» Problem description
Write the data below out in full, exactly as it stands.

[Extracted records]
::::

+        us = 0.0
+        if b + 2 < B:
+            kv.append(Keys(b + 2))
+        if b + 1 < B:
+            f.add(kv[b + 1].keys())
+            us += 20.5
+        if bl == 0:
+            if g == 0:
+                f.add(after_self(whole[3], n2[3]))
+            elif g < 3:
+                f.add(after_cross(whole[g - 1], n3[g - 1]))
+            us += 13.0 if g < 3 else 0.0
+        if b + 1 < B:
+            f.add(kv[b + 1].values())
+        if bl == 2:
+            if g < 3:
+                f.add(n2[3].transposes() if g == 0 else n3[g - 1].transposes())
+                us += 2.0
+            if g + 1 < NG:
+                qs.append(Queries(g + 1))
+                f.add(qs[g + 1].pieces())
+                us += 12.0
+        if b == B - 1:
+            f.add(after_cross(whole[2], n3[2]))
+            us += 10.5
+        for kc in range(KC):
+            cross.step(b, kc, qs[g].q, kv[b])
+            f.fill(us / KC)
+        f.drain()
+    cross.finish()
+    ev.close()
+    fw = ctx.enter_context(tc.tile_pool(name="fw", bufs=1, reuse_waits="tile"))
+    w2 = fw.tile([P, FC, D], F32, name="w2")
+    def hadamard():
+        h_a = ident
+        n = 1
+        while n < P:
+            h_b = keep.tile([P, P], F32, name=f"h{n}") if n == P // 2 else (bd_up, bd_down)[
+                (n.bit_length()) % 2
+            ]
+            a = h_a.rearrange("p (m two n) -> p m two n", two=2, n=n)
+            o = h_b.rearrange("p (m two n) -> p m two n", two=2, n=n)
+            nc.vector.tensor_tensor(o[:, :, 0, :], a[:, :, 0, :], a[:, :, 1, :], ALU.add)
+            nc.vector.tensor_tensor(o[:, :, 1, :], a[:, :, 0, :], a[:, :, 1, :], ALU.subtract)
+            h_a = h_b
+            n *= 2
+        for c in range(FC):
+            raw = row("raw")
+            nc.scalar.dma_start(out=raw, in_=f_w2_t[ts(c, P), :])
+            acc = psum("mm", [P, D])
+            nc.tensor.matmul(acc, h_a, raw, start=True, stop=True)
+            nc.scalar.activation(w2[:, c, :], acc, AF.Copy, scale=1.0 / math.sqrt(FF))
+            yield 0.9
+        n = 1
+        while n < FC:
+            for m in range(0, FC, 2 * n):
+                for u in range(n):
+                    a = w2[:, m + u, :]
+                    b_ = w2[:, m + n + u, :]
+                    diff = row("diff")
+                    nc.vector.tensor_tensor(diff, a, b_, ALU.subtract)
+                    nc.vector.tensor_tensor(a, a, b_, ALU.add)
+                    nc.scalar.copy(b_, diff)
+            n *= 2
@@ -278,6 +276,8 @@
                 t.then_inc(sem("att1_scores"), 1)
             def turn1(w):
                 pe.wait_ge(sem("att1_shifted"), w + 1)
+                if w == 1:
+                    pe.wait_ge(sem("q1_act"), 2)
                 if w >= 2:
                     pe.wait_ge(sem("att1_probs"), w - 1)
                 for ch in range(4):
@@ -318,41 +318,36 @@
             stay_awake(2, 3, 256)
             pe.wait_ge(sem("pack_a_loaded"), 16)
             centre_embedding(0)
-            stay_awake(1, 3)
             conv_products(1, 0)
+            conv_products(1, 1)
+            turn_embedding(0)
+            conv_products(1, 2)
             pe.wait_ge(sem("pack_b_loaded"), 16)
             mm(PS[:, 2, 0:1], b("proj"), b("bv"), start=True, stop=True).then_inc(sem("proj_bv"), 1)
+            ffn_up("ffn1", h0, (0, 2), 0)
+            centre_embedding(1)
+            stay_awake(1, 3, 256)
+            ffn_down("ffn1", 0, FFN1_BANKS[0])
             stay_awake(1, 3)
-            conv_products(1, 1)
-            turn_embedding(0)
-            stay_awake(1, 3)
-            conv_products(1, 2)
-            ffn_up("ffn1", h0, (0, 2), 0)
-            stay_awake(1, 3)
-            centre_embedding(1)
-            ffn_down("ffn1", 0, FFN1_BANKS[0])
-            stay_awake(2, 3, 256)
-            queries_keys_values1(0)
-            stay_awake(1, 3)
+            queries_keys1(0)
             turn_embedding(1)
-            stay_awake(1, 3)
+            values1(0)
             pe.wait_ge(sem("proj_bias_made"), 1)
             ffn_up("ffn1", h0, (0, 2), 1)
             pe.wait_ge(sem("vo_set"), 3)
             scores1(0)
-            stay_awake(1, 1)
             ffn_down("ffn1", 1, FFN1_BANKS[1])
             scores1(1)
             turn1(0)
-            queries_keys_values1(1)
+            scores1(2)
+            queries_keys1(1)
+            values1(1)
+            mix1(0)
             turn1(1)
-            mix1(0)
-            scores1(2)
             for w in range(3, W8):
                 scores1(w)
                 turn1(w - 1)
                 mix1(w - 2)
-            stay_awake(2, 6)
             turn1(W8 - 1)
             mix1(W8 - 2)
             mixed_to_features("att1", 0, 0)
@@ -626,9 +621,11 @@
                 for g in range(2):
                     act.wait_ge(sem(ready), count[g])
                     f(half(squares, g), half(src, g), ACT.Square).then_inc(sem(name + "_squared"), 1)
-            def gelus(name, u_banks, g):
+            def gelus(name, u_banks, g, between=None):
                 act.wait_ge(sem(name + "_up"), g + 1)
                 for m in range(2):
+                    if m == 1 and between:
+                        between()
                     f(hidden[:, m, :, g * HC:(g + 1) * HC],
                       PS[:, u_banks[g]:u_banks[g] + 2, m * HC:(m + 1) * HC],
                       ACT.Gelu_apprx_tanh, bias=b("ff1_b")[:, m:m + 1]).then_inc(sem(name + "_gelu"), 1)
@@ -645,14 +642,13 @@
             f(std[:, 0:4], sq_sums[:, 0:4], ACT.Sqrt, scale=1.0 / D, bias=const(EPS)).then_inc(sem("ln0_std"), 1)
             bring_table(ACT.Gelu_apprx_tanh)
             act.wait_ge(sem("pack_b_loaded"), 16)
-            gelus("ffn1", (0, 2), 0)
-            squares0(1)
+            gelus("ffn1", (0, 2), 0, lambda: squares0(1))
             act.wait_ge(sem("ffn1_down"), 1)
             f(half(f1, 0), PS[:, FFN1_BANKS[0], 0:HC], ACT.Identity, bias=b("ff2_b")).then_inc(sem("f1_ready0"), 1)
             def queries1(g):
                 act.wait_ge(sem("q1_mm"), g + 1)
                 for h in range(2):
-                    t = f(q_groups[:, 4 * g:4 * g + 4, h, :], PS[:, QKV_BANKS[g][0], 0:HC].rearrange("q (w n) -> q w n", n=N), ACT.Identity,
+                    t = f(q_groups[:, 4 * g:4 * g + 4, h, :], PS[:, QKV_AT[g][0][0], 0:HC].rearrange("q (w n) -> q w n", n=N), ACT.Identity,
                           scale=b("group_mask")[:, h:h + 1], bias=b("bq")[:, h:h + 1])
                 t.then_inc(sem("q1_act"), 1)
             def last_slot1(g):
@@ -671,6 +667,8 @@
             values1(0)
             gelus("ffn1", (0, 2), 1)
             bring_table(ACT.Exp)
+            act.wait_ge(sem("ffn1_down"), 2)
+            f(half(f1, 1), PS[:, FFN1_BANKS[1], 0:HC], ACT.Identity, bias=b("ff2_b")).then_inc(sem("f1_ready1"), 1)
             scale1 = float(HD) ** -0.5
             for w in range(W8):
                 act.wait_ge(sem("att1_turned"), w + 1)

::::

» Your solution
+        us = 0.0
+        if b + 2 < B:
+            kv.append(Keys(b + 2))
+        if b + 1 < B:
+            f.add(kv[b + 1].keys())
+            us += 20.5
+        if bl == 0:
+            if g == 0:
+                f.add(after_self(whole[3], n2[3]))
+            elif g < 3:
+                f.add(after_cross(whole[g - 1], n3[g - 1]))
+            us += 13.0 if g < 3 else 0.0
+        if b + 1 < B:
+            f.add(kv[b + 1].values())
+        if bl == 2:
+            if g < 3:
+                f.add(n2[3].transposes() if g == 0 else n3[g - 1].transposes())
+                us += 2.0
+            if g + 1 < NG:
+                qs.append(Queries(g + 1))
+                f.add(qs[g + 1].pieces())
+                us += 12.0
+        if b == B - 1:
+            f.add(after_cross(whole[2], n3[2]))
+            us += 10.5
+        for kc in range(KC):
+            cross.step(b, kc, qs[g].q, kv[b])
+            f.fill(us / KC)
+        f.drain()
+    cross.finish()
+    ev.close()
+    fw = ctx.enter_context(tc.tile_pool(name="fw", bufs=1, reuse_waits="tile"))
+    w2 = fw.tile([P, FC, D], F32, name="w2")
+    def hadamard():
+        h_a = ident
+        n = 1
+        while n < P:
+            h_b = keep.tile([P, P], F32, name=f"h{n}") if n == P // 2 else (bd_up, bd_down)[
+                (n.bit_length()) % 2
+            ]
+            a = h_a.rearrange("p (m two n) -> p m two n", two=2, n=n)
+            o = h_b.rearrange("p (m two n) -> p m two n", two=2, n=n)
+            nc.vector.tensor_tensor(o[:, :, 0, :], a[:, :, 0, :], a[:, :, 1, :], ALU.add)
+            nc.vector.tensor_tensor(o[:, :, 1, :], a[:, :, 0, :], a[:, :, 1, :], ALU.subtract)
+            h_a = h_b
+            n *= 2
+        for c in range(FC):
+            raw = row("raw")
+            nc.scalar.dma_start(out=raw, in_=f_w2_t[ts(c, P), :])
+            acc = psum("mm", [P, D])
+            nc.tensor.matmul(acc, h_a, raw, start=True, stop=True)
+            nc.scalar.activation(w2[:, c, :], acc, AF.Copy, scale=1.0 / math.sqrt(FF))
+            yield 0.9
+        n = 1
+        while n < FC:
+            for m in range(0, FC, 2 * n):
+                for u in range(n):
+                    a = w2[:, m + u, :]
+                    b_ = w2[:, m + n + u, :]
+                    diff = row("diff")
+                    nc.vector.tensor_tensor(diff, a, b_, ALU.subtract)
+                    nc.vector.tensor_tensor(a, a, b_, ALU.add)
+                    nc.scalar.copy(b_, diff)
+            n *= 2
@@ -278,6 +276,8 @@
                 t.then_inc(sem("att1_scores"), 1)
             def turn1(w):
                 pe.wait_ge(sem("att1_shifted"), w + 1)
+                if w == 1:
+                    pe.wait_ge(sem("q1_act"), 2)
                 if w >= 2:
                     pe.wait_ge(sem("att1_probs"), w - 1)
                 for ch in range(4):
@@ -318,41 +318,36 @@
             stay_awake(2, 3, 256)
             pe.wait_ge(sem("pack_a_loaded"), 16)
             centre_embedding(0)
-            stay_awake(1, 3)
             conv_products(1, 0)
+            conv_products(1, 1)
+            turn_embedding(0)
+            conv_products(1, 2)
             pe.wait_ge(sem("pack_b_loaded"), 16)
             mm(PS[:, 2, 0:1], b("proj"), b("bv"), start=True, stop=True).then_inc(sem("proj_bv"), 1)
+            ffn_up("ffn1", h0, (0, 2), 0)
+            centre_embedding(1)
+            stay_awake(1, 3, 256)
+            ffn_down("ffn1", 0, FFN1_BANKS[0])
             stay_awake(1, 3)
-            conv_products(1, 1)
-            turn_embedding(0)
-            stay_awake(1, 3)
-            conv_products(1, 2)
-            ffn_up("ffn1", h0, (0, 2), 0)
-            stay_awake(1, 3)
-            centre_embedding(1)
-            ffn_down("ffn1", 0, FFN1_BANKS[0])
-            stay_awake(2, 3, 256)
-            queries_keys_values1(0)
-            stay_awake(1, 3)
+            queries_keys1(0)
             turn_embedding(1)
-            stay_awake(1, 3)
+            values1(0)
             pe.wait_ge(sem("proj_bias_made"), 1)
             ffn_up("ffn1", h0, (0, 2), 1)
             pe.wait_ge(sem("vo_set"), 3)
             scores1(0)
-            stay_awake(1, 1)
             ffn_down("ffn1", 1, FFN1_BANKS[1])
             scores1(1)
             turn1(0)
-            queries_keys_values1(1)
+            scores1(2)
+            queries_keys1(1)
+            values1(1)
+            mix1(0)
             turn1(1)
-            mix1(0)
-            scores1(2)
             for w in range(3, W8):
                 scores1(w)
                 turn1(w - 1)
                 mix1(w - 2)
-            stay_awake(2, 6)
             turn1(W8 - 1)
             mix1(W8 - 2)
             mixed_to_features("att1", 0, 0)
@@ -626,9 +621,11 @@
                 for g in range(2):
                     act.wait_ge(sem(ready), count[g])
                     f(half(squares, g), half(src, g), ACT.Square).then_inc(sem(name + "_squared"), 1)
-            def gelus(name, u_banks, g):
+            def gelus(name, u_banks, g, between=None):
                 act.wait_ge(sem(name + "_up"), g + 1)
                 for m in range(2):
+                    if m == 1 and between:
+                        between()
                     f(hidden[:, m, :, g * HC:(g + 1) * HC],
                       PS[:, u_banks[g]:u_banks[g] + 2, m * HC:(m + 1) * HC],
                       ACT.Gelu_apprx_tanh, bias=b("ff1_b")[:, m:m + 1]).then_inc(sem(name + "_gelu"), 1)
@@ -645,14 +642,13 @@
             f(std[:, 0:4], sq_sums[:, 0:4], ACT.Sqrt, scale=1.0 / D, bias=const(EPS)).then_inc(sem("ln0_std"), 1)
             bring_table(ACT.Gelu_apprx_tanh)
             act.wait_ge(sem("pack_b_loaded"), 16)
-            gelus("ffn1", (0, 2), 0)
-            squares0(1)
+            gelus("ffn1", (0, 2), 0, lambda: squares0(1))
             act.wait_ge(sem("ffn1_down"), 1)
             f(half(f1, 0), PS[:, FFN1_BANKS[0], 0:HC], ACT.Identity, bias=b("ff2_b")).then_inc(sem("f1_ready0"), 1)
             def queries1(g):
                 act.wait_ge(sem("q1_mm"), g + 1)
                 for h in range(2):
-                    t = f(q_groups[:, 4 * g:4 * g + 4, h, :], PS[:, QKV_BANKS[g][0], 0:HC].rearrange("q (w n) -> q w n", n=N), ACT.Identity,
+                    t = f(q_groups[:, 4 * g:4 * g + 4, h, :], PS[:, QKV_AT[g][0][0], 0:HC].rearrange("q (w n) -> q w n", n=N), ACT.Identity,
                           scale=b("group_mask")[:, h:h + 1], bias=b("bq")[:, h:h + 1])
                 t.then_inc(sem("q1_act"), 1)
             def last_slot1(g):
@@ -671,6 +667,8 @@
             values1(0)
             gelus("ffn1", (0, 2), 1)
             bring_table(ACT.Exp)
+            act.wait_ge(sem("ffn1_down"), 2)
+            f(half(f1, 1), PS[:, FFN1_BANKS[1], 0:HC], ACT.Identity, bias=b("ff2_b")).then_inc(sem("f1_ready1"), 1)
             scale1 = float(HD) ** -0.5
             for w in range(W8):
                 act.wait_ge(sem("att1_turned"), w + 1)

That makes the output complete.